▶ [DIRECTIONS] Scan the listing below for the string "bytes" and copy each line where it turns up.

▶ [DATA FOR THIS TASK]
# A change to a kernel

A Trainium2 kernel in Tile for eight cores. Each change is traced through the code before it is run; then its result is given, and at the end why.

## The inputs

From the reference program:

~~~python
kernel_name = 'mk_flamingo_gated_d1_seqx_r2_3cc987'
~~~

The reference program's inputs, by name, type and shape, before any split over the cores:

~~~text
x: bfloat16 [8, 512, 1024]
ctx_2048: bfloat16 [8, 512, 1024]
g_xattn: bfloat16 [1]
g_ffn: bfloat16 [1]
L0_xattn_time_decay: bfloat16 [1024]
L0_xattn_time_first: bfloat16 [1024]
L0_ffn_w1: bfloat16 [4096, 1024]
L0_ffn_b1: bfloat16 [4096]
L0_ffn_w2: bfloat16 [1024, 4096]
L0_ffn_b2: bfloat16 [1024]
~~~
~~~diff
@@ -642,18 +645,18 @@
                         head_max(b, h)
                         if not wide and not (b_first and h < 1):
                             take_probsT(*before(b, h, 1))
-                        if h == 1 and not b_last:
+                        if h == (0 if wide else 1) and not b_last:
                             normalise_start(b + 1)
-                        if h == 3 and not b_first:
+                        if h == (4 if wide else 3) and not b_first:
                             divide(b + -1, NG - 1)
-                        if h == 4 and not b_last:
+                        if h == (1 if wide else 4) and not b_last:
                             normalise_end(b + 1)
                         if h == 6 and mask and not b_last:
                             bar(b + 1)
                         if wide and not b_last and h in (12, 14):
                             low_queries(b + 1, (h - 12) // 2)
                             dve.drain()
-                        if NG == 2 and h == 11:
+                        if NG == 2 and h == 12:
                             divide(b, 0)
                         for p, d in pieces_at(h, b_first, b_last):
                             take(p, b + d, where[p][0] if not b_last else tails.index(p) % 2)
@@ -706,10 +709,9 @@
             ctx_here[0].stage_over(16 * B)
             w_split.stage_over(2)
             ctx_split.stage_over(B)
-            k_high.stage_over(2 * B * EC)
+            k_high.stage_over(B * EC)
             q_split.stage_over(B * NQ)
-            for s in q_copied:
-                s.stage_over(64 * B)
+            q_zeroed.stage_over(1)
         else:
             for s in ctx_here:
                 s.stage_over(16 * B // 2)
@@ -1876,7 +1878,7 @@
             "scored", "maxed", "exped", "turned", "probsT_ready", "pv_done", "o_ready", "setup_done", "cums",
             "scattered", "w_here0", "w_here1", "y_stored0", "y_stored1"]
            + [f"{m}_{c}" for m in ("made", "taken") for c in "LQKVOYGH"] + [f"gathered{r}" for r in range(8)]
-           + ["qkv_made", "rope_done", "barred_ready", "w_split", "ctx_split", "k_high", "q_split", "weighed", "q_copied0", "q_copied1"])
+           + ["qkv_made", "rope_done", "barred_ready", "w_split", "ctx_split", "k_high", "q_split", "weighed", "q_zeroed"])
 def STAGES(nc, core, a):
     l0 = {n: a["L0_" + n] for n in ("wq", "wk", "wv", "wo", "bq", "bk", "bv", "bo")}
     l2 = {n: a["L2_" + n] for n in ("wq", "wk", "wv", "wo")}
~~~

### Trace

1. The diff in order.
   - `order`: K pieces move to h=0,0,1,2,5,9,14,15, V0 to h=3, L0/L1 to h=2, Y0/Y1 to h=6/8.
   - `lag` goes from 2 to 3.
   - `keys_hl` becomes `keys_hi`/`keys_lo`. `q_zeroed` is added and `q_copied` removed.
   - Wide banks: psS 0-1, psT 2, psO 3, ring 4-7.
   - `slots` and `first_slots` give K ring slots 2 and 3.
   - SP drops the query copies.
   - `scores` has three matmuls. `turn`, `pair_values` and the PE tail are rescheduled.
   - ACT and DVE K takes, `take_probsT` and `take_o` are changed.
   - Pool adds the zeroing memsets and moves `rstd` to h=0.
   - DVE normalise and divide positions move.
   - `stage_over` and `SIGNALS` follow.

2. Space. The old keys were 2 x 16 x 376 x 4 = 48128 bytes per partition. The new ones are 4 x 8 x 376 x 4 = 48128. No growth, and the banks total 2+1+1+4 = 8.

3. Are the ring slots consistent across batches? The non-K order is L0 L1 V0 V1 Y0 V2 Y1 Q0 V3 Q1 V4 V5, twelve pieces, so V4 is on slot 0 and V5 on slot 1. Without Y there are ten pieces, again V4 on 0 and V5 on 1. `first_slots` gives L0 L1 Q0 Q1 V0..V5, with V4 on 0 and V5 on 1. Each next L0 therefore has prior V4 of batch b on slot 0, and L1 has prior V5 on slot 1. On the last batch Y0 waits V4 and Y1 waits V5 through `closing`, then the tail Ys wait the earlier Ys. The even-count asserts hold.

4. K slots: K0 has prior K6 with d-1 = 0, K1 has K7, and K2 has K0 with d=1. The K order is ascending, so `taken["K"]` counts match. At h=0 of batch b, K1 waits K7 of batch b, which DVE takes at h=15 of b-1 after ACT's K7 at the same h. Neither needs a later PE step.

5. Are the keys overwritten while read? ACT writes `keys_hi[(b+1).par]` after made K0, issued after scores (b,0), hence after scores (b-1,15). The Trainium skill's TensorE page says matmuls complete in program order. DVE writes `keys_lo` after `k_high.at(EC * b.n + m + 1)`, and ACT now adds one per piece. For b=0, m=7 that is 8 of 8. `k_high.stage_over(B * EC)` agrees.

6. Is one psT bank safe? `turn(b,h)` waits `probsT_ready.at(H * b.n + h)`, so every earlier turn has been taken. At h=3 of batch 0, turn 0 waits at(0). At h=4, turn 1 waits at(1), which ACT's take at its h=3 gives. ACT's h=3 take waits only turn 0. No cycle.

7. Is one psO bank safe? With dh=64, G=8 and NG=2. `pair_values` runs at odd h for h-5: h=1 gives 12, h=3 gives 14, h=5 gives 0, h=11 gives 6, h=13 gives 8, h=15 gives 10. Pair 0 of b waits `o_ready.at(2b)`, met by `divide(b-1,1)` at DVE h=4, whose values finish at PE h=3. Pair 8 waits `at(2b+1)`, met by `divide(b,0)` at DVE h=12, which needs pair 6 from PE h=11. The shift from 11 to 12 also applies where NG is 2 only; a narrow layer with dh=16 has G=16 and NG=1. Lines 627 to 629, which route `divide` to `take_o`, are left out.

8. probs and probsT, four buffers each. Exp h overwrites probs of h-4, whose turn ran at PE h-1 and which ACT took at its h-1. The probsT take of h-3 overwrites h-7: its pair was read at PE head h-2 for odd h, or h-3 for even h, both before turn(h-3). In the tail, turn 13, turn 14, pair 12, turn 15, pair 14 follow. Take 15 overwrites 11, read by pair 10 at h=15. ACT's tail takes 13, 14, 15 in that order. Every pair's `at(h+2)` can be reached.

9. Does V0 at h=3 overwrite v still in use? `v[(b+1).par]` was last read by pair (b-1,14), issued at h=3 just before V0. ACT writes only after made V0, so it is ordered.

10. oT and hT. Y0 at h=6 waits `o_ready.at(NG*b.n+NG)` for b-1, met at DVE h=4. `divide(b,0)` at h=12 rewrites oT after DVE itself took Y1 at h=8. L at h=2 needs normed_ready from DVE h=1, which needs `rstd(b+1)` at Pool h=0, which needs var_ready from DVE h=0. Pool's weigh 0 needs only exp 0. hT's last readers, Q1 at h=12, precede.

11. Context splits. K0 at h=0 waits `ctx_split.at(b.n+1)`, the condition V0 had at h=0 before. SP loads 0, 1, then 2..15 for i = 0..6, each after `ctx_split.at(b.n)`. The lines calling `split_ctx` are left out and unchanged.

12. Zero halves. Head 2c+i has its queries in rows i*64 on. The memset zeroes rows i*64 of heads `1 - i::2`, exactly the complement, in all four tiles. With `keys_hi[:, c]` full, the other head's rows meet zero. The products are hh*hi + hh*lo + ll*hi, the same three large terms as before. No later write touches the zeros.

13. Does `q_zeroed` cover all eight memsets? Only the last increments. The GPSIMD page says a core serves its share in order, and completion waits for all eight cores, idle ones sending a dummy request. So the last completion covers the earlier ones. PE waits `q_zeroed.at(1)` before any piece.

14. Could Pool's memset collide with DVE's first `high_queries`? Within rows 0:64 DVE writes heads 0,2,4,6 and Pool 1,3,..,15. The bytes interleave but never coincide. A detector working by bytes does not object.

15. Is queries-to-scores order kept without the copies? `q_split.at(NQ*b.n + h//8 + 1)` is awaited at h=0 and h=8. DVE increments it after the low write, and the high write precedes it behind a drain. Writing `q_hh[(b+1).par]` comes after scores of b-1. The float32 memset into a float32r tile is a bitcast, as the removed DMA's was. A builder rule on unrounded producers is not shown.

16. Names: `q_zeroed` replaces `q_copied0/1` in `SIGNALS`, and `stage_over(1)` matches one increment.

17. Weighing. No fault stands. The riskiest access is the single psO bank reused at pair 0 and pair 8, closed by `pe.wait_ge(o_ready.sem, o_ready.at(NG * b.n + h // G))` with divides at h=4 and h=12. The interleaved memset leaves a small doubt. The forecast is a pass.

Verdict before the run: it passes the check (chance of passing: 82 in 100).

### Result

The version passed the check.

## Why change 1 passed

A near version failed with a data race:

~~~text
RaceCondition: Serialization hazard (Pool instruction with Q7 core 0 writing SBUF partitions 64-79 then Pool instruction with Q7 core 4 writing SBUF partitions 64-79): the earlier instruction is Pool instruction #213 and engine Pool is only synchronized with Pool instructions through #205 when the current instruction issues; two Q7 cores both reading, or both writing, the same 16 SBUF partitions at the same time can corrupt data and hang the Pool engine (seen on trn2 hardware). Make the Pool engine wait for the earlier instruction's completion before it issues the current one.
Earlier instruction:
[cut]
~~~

▶ [WRITTEN RESPONSE]
2. Space. The old keys were 2 x 16 x 376 x 4 = 48128 bytes per partition. The new ones are 4 x 8 x 376 x 4 = 48128. No growth, and the banks total 2+1+1+4 = 8.
14. Could Pool's memset collide with DVE's first `high_queries`? Within rows 0:64 DVE writes heads 0,2,4,6 and Pool 1,3,..,15. The bytes interleave but never coincide. A detector working by bytes does not object.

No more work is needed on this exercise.